Raw pointers know how long their underlying slice is? Ha?

I'm doing some evil pointer math, and the following is stumping me:

use std::ptr;

fn main() {
    let x: Vec<u8> = vec![1, 2, 3, 4, 5, 6];
    
    let m = &x[2..4];
    let n = &x[2..5];
    
    let mp: *const [u8] = m;
    let np: *const [u8] = &n[0..2];
    
    assert!(ptr::eq(m, &n[0..2]));
    assert!(ptr::eq(mp, np));
    
    let np2: *const [u8] = n;
    
    assert!(!ptr::eq(m, n));
    assert!(!ptr::eq(mp, np2));

    assert!(format!("{:?}", mp) == format!("{:?}", np2));
}

(run this in the playground)

m and n are both views on [1, 2, 3, 4, 5, 6], m is [3, 4], n is [3, 4, 5].

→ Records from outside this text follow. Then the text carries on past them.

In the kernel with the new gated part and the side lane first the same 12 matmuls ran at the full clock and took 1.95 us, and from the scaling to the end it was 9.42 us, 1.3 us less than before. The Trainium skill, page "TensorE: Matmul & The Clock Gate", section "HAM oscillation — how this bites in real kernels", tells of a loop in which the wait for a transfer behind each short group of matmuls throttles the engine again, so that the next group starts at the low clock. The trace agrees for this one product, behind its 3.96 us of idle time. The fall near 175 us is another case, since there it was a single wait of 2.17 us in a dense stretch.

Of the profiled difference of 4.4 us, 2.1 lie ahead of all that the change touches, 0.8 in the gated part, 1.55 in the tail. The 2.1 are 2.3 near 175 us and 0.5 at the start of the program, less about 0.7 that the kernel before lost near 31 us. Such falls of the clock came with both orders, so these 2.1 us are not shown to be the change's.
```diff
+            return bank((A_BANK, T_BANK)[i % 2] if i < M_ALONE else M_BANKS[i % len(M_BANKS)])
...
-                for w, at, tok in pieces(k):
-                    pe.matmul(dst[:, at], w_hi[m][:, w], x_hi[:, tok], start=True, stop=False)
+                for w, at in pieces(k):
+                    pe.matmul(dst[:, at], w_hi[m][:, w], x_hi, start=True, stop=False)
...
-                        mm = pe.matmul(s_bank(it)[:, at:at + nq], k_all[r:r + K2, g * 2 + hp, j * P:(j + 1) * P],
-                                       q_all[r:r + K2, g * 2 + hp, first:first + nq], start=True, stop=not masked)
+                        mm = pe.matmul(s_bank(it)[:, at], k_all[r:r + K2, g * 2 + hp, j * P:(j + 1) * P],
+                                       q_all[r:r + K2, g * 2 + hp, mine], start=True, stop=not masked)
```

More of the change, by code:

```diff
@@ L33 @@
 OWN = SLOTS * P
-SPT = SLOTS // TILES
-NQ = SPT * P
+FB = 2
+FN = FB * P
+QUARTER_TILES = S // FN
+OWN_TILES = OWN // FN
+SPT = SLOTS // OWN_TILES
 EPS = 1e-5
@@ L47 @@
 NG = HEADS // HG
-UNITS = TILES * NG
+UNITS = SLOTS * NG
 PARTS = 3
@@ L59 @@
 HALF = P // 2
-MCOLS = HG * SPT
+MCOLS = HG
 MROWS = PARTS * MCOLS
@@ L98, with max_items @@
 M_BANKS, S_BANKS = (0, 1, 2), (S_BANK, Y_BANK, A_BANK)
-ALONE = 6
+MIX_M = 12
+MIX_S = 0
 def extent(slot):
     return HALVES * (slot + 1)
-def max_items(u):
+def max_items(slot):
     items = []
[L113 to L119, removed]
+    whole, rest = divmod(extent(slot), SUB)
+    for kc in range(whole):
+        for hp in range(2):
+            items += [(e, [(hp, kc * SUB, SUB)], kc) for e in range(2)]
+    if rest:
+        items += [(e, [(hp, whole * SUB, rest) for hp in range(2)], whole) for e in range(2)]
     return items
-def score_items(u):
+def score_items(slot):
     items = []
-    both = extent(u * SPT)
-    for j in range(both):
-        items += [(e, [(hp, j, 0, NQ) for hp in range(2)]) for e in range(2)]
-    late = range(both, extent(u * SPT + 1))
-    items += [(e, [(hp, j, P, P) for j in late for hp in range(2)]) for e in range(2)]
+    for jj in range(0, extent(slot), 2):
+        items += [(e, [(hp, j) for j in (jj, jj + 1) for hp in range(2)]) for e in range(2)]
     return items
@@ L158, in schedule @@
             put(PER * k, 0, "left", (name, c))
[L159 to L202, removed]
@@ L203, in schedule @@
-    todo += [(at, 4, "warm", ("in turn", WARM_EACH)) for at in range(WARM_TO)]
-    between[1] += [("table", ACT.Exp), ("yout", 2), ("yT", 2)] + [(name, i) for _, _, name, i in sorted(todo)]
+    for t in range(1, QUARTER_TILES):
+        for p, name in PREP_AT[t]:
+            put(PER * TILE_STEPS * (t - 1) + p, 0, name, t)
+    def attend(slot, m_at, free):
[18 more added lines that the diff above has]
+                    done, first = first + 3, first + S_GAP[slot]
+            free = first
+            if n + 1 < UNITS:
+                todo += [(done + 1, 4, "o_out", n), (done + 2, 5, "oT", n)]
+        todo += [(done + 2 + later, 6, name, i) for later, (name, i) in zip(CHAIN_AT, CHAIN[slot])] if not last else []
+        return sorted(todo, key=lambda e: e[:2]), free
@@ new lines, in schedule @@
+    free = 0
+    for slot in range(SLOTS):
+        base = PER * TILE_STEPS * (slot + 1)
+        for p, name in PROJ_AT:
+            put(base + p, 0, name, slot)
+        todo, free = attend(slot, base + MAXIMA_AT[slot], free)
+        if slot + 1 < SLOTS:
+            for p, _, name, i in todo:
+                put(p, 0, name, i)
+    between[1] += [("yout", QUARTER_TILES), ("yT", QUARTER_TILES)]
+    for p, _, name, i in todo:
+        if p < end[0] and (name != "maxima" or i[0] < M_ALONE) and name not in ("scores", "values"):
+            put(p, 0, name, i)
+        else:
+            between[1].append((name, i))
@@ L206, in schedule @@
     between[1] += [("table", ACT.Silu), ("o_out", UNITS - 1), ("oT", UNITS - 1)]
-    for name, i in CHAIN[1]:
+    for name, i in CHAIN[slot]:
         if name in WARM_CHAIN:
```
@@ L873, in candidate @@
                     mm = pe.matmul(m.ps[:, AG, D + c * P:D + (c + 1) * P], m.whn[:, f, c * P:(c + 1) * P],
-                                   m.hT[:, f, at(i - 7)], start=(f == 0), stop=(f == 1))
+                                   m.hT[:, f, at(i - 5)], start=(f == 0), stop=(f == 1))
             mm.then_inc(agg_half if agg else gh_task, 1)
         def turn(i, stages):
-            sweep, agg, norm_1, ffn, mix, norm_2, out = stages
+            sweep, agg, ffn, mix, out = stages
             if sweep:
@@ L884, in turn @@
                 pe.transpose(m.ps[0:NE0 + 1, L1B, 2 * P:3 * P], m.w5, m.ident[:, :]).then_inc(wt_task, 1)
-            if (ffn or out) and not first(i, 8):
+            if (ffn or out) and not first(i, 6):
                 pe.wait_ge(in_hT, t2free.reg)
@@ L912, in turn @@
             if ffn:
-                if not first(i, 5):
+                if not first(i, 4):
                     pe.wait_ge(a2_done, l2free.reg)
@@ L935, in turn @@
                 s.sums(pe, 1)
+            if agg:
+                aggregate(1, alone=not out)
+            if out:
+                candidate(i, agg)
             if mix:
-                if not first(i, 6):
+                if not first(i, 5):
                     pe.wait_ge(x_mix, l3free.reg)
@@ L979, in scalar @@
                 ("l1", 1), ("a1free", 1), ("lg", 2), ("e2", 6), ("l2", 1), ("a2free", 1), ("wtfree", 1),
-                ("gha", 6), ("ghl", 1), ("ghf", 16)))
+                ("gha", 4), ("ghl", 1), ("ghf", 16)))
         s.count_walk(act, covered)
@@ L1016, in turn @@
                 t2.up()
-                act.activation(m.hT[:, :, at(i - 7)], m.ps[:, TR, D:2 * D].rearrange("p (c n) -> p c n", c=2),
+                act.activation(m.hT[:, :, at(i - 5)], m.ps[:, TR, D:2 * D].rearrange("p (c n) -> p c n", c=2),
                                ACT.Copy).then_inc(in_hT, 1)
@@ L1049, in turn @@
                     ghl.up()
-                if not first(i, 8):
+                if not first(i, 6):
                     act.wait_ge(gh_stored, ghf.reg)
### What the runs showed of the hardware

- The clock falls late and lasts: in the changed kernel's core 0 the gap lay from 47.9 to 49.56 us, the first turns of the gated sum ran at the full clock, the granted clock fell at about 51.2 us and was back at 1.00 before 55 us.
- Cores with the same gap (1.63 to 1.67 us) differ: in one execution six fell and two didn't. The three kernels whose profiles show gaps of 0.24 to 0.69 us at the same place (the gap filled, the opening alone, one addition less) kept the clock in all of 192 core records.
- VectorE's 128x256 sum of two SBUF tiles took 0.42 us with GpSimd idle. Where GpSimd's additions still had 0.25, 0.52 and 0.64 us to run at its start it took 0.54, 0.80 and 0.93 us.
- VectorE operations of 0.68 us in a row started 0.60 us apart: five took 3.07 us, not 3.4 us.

When I take the raw pointers of m and &n[0..2], they're considered equal. This makes sense, as they both index the underlying vector at the same place.

But when I take the raw pointer of just n, which starts at the same place as &n[0..2], it's considered unequal! This is despite the fact that, as the final assert! shows, the Debug representations of mp and np2 are equal.

What am I missing? How are the raw pointers seemingly encoding the length of the slice they originally were constructed from (in addition to the offset)?

I just got some appropriate schooling from @Gankra on Twitter:

Thank you so much!

1 Like

If you want to thin out a fat pointer (to a slice or trait object), you can do <fat_ptr> as *const (). For a pointer to a slice, this removes the length. For a trait object, this removes the vtbl ptr. Hopefully you don't need to do this, but some trivia.